**Assignment:**
Your answer should be only the lines below from the one with "### What were the times without the change?" to the one with "### Did it help?", repeated exactly, ends included.

● ● ● ● ● ● ●

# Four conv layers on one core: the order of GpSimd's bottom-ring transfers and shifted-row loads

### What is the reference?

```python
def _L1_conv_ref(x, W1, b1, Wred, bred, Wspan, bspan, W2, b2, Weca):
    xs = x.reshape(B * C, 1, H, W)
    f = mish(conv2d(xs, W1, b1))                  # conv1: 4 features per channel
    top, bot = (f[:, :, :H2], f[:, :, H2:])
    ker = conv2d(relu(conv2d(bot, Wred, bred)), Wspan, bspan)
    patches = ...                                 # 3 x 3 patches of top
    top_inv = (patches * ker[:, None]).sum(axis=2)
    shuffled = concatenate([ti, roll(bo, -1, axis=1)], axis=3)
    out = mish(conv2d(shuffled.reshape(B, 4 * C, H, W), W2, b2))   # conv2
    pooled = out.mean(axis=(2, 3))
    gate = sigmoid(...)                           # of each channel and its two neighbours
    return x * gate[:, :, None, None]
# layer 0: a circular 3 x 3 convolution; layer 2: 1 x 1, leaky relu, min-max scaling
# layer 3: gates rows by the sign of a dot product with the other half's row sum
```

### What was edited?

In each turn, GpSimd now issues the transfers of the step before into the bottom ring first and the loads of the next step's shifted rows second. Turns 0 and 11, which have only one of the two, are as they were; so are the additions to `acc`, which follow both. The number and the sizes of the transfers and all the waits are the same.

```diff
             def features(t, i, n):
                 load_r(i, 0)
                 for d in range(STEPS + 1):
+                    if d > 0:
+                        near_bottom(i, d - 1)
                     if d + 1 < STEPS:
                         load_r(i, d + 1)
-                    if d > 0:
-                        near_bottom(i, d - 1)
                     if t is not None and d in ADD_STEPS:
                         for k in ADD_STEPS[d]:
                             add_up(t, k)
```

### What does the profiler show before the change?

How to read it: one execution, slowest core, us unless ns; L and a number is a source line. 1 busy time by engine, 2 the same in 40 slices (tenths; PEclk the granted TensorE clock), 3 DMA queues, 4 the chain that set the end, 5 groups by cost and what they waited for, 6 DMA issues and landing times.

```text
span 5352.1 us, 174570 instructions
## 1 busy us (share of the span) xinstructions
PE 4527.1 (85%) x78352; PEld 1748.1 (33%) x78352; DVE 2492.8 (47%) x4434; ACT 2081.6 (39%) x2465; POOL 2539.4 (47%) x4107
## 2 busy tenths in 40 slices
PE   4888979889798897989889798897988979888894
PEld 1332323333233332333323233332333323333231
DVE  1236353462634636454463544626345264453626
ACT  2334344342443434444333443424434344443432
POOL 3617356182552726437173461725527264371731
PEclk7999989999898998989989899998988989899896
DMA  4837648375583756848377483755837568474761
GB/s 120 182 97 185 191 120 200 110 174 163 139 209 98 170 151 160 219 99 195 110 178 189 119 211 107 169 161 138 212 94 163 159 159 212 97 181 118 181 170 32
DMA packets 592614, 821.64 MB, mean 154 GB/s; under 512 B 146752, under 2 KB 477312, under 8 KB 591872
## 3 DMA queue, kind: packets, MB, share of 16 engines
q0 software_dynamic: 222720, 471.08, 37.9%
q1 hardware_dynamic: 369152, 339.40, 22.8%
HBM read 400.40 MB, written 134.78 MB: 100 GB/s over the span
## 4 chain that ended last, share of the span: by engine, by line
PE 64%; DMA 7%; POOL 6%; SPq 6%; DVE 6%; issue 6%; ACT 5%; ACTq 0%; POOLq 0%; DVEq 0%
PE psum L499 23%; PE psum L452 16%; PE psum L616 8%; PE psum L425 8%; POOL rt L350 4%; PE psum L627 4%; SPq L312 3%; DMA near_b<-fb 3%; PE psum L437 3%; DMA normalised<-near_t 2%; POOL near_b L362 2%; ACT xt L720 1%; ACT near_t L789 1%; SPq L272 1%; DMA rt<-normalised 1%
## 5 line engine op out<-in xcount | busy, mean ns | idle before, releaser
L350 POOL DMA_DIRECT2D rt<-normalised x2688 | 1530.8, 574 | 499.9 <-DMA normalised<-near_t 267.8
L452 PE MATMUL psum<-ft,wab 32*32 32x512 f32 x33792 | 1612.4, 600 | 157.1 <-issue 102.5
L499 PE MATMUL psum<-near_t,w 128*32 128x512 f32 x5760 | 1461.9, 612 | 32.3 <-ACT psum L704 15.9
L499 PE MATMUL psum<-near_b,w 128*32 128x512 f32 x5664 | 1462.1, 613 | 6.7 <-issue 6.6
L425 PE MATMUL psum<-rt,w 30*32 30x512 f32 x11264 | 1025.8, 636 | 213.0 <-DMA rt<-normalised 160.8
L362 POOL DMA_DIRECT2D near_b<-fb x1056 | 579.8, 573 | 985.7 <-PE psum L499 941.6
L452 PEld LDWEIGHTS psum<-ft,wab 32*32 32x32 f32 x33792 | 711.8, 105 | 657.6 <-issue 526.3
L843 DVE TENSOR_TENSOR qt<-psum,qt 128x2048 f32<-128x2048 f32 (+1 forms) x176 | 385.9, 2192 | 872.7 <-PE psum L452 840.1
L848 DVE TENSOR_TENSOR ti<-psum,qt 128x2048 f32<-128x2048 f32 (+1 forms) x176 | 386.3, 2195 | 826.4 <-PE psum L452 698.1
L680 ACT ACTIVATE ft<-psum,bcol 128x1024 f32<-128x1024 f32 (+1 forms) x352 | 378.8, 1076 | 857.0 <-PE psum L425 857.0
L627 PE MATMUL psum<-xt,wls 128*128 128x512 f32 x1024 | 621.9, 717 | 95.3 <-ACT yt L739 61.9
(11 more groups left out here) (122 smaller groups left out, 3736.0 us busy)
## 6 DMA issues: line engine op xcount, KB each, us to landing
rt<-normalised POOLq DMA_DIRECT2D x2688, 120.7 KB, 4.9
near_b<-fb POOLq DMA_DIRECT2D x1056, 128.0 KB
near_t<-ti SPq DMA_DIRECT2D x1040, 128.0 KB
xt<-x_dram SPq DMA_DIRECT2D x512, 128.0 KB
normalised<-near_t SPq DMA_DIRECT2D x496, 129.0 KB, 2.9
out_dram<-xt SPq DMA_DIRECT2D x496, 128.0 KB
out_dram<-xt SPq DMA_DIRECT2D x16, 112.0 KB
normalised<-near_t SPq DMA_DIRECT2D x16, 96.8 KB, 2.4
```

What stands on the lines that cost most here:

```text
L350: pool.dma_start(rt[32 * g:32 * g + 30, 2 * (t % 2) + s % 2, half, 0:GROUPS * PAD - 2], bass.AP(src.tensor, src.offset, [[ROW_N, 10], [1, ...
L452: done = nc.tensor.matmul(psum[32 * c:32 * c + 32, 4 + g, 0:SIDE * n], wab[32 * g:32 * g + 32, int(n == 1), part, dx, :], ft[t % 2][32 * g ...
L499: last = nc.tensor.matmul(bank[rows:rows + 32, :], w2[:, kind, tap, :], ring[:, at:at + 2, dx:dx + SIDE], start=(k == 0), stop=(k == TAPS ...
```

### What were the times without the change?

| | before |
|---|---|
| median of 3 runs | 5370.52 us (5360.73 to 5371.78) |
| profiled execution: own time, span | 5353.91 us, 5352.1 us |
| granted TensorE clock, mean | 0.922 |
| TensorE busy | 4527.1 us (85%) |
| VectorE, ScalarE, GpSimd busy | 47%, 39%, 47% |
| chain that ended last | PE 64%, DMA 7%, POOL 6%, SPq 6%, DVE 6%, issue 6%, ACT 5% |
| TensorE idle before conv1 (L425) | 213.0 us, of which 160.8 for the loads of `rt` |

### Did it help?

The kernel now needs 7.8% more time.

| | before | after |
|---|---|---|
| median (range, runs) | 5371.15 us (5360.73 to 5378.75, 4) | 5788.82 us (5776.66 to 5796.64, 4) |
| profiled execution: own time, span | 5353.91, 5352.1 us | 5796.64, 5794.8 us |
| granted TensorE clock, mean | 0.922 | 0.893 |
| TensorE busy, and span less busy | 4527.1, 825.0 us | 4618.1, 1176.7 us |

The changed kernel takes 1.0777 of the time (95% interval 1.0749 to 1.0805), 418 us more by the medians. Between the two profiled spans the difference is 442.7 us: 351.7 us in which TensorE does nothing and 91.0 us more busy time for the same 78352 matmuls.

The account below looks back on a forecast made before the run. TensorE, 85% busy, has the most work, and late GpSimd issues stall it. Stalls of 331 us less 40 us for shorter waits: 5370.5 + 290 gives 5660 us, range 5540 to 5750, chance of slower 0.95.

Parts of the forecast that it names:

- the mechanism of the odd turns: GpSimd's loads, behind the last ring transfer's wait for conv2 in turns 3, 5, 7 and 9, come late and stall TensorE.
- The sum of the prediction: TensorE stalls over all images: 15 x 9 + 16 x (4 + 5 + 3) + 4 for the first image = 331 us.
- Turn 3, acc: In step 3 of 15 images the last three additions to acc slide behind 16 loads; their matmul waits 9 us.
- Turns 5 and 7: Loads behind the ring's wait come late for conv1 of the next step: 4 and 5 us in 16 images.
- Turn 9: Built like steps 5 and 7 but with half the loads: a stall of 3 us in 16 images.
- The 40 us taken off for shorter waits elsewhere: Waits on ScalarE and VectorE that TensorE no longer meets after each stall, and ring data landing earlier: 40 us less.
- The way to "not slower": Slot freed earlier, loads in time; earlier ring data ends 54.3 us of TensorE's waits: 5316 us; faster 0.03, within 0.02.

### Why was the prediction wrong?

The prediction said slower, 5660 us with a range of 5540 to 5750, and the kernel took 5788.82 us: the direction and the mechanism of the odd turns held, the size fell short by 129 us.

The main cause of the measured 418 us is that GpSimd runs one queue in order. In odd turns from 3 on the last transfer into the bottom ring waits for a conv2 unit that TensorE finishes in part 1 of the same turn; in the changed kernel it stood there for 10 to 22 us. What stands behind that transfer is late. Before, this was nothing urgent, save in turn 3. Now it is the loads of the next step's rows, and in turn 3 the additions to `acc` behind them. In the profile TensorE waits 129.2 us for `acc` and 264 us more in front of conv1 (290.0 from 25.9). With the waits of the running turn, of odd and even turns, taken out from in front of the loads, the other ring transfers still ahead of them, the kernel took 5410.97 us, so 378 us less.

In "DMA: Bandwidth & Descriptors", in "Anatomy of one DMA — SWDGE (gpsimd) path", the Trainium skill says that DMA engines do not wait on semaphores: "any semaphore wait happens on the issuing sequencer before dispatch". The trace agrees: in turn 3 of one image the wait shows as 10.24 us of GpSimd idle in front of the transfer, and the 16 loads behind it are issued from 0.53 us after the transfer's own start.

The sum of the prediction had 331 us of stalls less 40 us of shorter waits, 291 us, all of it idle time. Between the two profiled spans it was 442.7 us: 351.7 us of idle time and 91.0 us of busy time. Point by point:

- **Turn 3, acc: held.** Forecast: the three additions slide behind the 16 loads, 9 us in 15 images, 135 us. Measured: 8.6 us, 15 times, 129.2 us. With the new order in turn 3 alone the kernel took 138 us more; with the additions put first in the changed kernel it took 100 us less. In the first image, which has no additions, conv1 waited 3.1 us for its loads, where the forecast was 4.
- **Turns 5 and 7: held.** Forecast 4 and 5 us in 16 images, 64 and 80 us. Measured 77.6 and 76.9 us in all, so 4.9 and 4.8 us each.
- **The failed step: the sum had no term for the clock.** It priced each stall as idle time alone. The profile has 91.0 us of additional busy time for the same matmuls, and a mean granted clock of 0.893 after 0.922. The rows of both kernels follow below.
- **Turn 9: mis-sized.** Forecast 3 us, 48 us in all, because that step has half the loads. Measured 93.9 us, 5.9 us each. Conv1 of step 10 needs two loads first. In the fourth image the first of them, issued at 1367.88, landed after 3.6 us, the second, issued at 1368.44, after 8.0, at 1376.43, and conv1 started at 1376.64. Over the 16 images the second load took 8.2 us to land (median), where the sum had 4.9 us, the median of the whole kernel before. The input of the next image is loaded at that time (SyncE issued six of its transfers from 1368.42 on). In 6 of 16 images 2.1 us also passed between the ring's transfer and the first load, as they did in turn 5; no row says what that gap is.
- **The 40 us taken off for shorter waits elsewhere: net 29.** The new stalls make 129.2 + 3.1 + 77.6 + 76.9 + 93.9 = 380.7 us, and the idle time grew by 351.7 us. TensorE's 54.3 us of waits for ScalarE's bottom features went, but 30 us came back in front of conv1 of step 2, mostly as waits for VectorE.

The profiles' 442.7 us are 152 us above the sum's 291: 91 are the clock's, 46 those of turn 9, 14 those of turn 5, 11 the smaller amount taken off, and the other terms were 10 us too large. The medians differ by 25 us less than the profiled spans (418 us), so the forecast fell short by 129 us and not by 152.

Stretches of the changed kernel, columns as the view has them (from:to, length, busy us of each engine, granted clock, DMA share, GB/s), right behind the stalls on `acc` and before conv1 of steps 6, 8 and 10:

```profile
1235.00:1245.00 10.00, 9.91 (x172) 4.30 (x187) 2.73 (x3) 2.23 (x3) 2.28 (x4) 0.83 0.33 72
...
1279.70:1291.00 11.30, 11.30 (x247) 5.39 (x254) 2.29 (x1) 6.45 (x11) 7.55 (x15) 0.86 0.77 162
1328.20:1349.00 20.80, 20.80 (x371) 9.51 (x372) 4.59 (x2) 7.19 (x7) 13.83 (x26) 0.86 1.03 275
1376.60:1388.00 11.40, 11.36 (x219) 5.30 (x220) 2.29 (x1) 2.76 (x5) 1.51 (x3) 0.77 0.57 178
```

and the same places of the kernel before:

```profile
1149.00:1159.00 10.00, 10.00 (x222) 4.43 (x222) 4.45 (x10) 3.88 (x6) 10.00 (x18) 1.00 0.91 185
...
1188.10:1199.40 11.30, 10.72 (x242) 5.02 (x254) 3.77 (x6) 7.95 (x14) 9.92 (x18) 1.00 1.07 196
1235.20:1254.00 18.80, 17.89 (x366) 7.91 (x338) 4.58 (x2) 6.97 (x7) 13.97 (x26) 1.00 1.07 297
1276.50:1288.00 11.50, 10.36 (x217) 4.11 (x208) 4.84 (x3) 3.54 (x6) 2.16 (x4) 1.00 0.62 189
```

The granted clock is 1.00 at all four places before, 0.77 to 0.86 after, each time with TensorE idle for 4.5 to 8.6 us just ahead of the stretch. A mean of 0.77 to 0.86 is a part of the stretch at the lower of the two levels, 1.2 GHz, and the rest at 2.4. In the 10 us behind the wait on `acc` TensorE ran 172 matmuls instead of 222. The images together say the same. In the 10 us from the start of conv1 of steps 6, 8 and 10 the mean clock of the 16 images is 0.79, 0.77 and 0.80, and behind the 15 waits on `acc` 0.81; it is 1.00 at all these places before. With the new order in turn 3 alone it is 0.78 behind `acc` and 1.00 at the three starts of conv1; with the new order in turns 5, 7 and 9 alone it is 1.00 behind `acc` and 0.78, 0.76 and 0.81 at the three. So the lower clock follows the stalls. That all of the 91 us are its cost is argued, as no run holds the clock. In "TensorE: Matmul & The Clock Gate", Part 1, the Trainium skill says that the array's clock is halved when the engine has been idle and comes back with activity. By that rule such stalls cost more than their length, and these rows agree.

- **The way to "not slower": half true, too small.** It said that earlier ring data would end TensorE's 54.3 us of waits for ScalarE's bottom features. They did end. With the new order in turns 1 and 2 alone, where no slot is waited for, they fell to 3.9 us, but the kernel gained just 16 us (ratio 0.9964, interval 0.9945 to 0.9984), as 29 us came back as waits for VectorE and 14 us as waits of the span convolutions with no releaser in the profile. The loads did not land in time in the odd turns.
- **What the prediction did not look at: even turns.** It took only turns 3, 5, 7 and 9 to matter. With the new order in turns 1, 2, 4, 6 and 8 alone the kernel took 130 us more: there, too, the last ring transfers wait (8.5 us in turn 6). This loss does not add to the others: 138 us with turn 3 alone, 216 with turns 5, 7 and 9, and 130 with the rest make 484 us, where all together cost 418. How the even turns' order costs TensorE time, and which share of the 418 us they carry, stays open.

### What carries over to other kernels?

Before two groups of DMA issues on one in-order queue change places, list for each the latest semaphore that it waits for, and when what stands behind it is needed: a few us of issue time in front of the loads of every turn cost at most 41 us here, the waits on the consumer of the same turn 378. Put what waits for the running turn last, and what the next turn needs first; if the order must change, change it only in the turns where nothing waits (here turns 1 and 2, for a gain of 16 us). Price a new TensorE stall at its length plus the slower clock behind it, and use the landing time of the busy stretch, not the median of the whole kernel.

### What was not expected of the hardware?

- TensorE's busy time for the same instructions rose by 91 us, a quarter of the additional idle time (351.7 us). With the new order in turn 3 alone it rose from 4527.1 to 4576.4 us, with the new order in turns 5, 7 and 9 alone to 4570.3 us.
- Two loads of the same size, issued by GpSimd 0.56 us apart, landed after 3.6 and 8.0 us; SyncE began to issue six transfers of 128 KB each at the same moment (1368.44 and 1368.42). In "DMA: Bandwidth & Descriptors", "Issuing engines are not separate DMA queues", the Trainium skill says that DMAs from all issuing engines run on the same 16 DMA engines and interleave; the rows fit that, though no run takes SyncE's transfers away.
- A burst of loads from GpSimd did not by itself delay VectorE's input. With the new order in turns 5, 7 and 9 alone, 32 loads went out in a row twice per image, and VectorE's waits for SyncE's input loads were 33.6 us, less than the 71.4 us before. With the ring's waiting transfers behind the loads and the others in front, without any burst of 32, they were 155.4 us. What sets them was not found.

● ● ● ● ● ● ●

**Response to the exercise:**
### What were the times without the change?

| | before |
|---|---|
| median of 3 runs | 5370.52 us (5360.73 to 5371.78) |
| profiled execution: own time, span | 5353.91 us, 5352.1 us |
| granted TensorE clock, mean | 0.922 |
| TensorE busy | 4527.1 us (85%) |
| VectorE, ScalarE, GpSimd busy | 47%, 39%, 47% |
| chain that ended last | PE 64%, DMA 7%, POOL 6%, SPq 6%, DVE 6%, issue 6%, ACT 5% |
| TensorE idle before conv1 (L425) | 213.0 us, of which 160.8 for the loads of `rt` |

### Did it help?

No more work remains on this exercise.